*What you need to do:*
Return copies of the lines below that mention "oflat".

*Records for this exercise:*

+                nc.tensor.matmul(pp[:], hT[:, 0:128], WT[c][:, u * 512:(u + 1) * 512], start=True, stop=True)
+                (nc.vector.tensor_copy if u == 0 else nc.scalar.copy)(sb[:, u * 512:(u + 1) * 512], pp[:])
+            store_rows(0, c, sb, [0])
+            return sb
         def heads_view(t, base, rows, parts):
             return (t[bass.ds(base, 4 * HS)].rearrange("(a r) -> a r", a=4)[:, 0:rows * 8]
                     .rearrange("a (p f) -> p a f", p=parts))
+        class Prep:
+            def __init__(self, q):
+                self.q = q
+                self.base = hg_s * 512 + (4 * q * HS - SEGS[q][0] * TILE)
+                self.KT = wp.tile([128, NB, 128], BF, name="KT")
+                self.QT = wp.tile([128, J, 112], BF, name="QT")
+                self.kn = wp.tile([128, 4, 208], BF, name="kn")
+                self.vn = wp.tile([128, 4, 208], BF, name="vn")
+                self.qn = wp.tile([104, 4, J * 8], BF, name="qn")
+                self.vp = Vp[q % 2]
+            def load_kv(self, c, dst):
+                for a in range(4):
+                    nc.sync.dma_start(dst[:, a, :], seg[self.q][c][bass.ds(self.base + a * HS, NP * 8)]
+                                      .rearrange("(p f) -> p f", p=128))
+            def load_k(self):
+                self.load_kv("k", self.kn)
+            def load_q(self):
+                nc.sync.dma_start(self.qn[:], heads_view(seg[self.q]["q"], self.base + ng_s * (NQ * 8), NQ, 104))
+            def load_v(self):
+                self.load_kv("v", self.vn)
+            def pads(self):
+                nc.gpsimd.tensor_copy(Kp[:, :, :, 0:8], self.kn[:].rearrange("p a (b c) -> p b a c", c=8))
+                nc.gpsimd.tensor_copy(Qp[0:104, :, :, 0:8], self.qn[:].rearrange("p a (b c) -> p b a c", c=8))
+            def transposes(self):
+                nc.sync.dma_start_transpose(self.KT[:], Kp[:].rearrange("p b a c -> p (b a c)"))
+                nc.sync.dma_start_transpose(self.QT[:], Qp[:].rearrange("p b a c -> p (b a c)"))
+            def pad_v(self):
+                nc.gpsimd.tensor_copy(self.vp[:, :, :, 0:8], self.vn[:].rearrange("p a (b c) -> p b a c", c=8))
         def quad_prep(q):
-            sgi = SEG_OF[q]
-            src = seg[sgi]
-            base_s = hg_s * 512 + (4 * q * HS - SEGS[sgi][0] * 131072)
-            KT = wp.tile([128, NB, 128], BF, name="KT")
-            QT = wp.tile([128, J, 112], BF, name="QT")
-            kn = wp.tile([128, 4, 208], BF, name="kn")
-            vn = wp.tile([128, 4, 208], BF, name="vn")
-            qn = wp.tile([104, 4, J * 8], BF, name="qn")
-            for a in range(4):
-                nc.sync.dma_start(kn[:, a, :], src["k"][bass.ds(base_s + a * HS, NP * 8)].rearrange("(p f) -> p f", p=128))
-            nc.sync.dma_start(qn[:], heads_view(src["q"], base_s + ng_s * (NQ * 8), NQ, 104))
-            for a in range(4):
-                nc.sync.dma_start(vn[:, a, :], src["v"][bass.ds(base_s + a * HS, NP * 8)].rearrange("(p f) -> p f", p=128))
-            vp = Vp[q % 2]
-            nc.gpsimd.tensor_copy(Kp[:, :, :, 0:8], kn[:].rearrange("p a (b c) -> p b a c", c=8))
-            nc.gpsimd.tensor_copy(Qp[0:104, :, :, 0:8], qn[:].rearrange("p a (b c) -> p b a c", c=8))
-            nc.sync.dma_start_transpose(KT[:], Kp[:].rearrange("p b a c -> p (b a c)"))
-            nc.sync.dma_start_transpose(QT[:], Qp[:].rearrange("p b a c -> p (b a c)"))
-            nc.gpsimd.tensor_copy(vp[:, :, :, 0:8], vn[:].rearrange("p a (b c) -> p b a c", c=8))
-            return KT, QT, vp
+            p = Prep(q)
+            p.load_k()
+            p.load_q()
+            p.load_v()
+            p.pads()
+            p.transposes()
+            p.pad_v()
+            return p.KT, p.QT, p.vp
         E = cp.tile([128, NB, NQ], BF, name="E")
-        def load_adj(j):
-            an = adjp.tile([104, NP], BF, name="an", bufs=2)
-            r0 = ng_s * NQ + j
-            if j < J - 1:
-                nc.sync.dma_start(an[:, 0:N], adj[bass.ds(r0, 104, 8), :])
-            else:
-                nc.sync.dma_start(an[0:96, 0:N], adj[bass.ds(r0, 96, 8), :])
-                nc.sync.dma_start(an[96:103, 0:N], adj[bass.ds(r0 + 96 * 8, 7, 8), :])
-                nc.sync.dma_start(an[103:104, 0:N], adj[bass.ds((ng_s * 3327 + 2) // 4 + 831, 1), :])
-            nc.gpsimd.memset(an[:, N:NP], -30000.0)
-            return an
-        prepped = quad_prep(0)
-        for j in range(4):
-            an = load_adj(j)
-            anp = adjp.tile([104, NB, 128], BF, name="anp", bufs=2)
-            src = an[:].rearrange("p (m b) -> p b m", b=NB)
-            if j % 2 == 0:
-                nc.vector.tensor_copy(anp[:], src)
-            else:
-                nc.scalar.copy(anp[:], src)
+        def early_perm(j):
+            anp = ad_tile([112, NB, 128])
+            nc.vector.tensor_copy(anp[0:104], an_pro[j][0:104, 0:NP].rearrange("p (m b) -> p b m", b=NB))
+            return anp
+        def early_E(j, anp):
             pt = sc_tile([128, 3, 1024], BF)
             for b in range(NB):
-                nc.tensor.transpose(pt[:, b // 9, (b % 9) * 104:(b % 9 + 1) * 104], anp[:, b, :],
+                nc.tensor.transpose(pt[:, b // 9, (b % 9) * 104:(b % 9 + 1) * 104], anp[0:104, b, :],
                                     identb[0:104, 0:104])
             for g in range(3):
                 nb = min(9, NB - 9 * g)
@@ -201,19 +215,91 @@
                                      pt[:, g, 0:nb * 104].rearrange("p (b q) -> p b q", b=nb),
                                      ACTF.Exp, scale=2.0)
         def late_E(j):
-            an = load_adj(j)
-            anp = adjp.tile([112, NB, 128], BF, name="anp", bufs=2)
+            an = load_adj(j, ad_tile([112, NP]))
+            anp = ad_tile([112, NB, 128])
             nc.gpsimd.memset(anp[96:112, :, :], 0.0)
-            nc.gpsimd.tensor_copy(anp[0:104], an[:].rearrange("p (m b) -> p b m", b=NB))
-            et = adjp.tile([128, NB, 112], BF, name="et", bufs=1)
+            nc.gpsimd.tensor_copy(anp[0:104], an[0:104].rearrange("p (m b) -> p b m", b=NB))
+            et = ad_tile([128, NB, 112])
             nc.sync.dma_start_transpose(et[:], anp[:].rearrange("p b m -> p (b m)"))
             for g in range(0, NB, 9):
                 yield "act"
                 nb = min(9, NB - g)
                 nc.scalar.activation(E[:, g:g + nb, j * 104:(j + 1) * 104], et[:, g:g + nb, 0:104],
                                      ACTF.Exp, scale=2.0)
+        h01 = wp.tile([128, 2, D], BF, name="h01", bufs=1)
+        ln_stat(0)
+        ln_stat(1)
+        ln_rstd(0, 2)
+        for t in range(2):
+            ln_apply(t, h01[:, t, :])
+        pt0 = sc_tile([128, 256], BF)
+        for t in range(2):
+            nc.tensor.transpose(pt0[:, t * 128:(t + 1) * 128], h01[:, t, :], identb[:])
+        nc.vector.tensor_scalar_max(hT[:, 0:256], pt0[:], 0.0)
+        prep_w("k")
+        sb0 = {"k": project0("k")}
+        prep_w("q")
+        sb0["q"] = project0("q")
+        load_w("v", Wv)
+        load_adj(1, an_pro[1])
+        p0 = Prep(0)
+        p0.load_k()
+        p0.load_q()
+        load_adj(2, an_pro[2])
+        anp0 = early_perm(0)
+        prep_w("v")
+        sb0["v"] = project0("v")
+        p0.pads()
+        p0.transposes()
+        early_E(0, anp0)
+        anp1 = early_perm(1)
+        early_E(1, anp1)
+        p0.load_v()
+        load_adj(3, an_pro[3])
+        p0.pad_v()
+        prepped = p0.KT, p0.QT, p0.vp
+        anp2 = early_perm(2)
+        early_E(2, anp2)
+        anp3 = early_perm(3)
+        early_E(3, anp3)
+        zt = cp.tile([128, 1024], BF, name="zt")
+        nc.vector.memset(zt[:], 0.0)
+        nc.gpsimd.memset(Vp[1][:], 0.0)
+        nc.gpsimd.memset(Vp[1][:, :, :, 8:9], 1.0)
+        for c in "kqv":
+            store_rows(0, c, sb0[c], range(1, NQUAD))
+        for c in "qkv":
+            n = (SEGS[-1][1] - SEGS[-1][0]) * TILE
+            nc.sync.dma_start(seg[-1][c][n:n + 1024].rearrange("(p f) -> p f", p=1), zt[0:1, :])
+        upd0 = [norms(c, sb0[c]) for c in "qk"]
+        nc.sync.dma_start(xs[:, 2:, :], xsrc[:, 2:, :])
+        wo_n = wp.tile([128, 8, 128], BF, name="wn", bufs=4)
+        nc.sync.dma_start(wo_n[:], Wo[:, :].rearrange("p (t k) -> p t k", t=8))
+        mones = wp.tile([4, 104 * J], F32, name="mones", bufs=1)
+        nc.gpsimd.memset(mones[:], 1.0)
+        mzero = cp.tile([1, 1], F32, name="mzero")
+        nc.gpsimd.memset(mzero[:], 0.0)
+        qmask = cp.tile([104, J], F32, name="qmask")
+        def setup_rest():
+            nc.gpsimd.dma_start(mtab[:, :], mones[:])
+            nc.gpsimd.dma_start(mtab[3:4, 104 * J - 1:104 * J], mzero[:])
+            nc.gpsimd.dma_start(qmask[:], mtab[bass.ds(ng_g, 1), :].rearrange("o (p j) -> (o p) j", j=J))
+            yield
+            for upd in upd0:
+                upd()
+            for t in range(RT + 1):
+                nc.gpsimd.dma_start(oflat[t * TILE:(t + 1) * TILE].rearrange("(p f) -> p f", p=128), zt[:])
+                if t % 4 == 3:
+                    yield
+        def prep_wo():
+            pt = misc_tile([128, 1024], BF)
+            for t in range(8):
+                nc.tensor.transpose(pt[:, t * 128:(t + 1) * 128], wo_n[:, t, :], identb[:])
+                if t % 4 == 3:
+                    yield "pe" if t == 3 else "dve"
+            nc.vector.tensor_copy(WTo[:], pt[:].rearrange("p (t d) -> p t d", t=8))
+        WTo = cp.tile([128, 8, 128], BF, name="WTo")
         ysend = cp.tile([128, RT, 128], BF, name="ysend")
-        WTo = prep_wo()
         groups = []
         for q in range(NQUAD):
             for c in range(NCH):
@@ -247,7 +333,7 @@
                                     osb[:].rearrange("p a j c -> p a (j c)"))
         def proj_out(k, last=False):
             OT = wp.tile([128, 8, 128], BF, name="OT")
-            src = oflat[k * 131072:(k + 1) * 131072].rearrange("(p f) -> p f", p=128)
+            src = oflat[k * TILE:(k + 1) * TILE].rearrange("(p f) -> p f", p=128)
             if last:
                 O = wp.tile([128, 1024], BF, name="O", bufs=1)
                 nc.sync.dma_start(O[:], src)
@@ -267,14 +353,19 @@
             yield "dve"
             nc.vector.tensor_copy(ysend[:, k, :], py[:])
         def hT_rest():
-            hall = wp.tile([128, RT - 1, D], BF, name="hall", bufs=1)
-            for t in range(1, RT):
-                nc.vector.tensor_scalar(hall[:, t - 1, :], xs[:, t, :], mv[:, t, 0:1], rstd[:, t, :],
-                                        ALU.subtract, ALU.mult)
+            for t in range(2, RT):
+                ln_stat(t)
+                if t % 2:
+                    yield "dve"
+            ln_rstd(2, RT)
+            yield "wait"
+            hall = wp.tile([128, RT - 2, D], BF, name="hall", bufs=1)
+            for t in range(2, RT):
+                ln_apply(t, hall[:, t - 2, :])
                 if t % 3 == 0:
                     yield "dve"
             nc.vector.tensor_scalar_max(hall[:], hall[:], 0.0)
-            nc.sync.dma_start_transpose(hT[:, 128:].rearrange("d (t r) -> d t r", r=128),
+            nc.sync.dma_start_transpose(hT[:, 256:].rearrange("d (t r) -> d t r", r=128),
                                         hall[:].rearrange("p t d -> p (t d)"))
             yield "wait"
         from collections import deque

*Response to the exercise:*
+                nc.gpsimd.dma_start(oflat[t * TILE:(t + 1) * TILE].rearrange("(p f) -> p f", p=128), zt[:])
-            src = oflat[k * 131072:(k + 1) * 131072].rearrange("(p f) -> p f", p=128)
+            src = oflat[k * TILE:(k + 1) * TILE].rearrange("(p f) -> p f", p=128)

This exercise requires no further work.